Problem statement: Only the lines that hold "mult" should be in the answer, each copied from the data below.
[Start of section]
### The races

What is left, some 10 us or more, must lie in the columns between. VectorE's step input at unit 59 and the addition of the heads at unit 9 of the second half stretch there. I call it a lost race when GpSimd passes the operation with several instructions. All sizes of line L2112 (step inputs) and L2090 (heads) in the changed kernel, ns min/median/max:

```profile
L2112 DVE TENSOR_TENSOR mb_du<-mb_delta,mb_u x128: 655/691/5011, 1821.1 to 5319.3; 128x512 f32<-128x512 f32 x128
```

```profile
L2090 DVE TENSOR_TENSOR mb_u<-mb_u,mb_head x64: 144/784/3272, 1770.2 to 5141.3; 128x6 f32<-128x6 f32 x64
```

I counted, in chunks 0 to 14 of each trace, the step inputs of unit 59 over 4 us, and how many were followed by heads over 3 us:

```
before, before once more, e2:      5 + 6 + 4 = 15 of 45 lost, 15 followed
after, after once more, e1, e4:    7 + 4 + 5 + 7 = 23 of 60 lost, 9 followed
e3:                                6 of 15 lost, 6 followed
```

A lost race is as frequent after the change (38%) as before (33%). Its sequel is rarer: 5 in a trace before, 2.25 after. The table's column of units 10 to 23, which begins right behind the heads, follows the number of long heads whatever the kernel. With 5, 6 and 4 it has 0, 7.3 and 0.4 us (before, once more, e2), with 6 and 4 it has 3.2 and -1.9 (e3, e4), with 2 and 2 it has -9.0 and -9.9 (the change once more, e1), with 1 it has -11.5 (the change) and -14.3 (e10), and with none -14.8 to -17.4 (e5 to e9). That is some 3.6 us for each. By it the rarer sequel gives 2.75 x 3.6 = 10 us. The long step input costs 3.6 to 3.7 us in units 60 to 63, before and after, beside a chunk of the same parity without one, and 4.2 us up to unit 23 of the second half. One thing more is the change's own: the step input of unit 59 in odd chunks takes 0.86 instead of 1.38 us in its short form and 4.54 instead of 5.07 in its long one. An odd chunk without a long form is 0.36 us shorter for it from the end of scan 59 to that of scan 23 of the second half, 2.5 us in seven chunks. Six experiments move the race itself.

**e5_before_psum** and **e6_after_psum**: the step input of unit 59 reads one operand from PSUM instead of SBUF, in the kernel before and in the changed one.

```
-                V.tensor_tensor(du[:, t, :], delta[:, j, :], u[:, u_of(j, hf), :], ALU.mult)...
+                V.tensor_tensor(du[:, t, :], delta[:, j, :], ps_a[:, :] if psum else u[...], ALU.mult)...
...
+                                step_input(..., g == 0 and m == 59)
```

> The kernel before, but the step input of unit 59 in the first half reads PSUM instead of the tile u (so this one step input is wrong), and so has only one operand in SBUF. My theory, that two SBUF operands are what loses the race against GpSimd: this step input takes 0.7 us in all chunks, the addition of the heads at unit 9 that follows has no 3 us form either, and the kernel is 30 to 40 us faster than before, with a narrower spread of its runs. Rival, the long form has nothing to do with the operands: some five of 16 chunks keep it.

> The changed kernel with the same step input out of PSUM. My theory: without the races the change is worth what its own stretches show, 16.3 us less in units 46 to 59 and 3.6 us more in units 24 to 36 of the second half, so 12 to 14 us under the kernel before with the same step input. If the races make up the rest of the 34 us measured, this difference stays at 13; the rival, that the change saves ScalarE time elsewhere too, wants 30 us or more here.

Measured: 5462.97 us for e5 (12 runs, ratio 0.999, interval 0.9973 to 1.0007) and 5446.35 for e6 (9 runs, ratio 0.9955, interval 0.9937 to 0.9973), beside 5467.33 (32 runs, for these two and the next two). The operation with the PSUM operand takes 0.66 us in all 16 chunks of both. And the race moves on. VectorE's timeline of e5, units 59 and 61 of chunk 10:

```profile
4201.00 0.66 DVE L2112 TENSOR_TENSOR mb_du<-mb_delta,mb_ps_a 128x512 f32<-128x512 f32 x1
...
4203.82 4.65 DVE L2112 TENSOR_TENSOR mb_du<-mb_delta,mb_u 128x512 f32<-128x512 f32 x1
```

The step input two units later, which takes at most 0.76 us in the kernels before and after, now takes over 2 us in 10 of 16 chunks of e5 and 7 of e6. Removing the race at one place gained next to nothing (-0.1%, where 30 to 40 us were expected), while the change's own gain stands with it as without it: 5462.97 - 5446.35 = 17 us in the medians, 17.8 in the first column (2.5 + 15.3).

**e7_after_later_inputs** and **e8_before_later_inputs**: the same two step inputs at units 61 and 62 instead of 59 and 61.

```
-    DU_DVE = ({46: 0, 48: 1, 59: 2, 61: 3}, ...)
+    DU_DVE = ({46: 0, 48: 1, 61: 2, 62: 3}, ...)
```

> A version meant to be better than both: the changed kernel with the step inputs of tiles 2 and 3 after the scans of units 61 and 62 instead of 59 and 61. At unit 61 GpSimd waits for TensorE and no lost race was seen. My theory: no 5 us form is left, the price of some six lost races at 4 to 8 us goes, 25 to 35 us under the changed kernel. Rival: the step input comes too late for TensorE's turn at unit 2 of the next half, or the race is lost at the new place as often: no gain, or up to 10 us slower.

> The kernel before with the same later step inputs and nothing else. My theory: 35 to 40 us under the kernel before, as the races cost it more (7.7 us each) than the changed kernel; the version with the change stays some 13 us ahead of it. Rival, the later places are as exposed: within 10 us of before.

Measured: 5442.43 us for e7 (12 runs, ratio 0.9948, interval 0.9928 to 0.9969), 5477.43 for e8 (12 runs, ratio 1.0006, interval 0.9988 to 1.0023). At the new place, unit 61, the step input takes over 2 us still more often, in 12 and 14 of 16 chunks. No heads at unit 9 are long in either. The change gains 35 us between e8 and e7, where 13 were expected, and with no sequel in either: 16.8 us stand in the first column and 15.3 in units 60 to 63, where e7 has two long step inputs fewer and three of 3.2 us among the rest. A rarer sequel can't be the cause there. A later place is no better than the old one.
[End of section]
Answer to the problem:
-                V.tensor_tensor(du[:, t, :], delta[:, j, :], u[:, u_of(j, hf), :], ALU.mult)...
+                V.tensor_tensor(du[:, t, :], delta[:, j, :], ps_a[:, :] if psum else u[...], ALU.mult)...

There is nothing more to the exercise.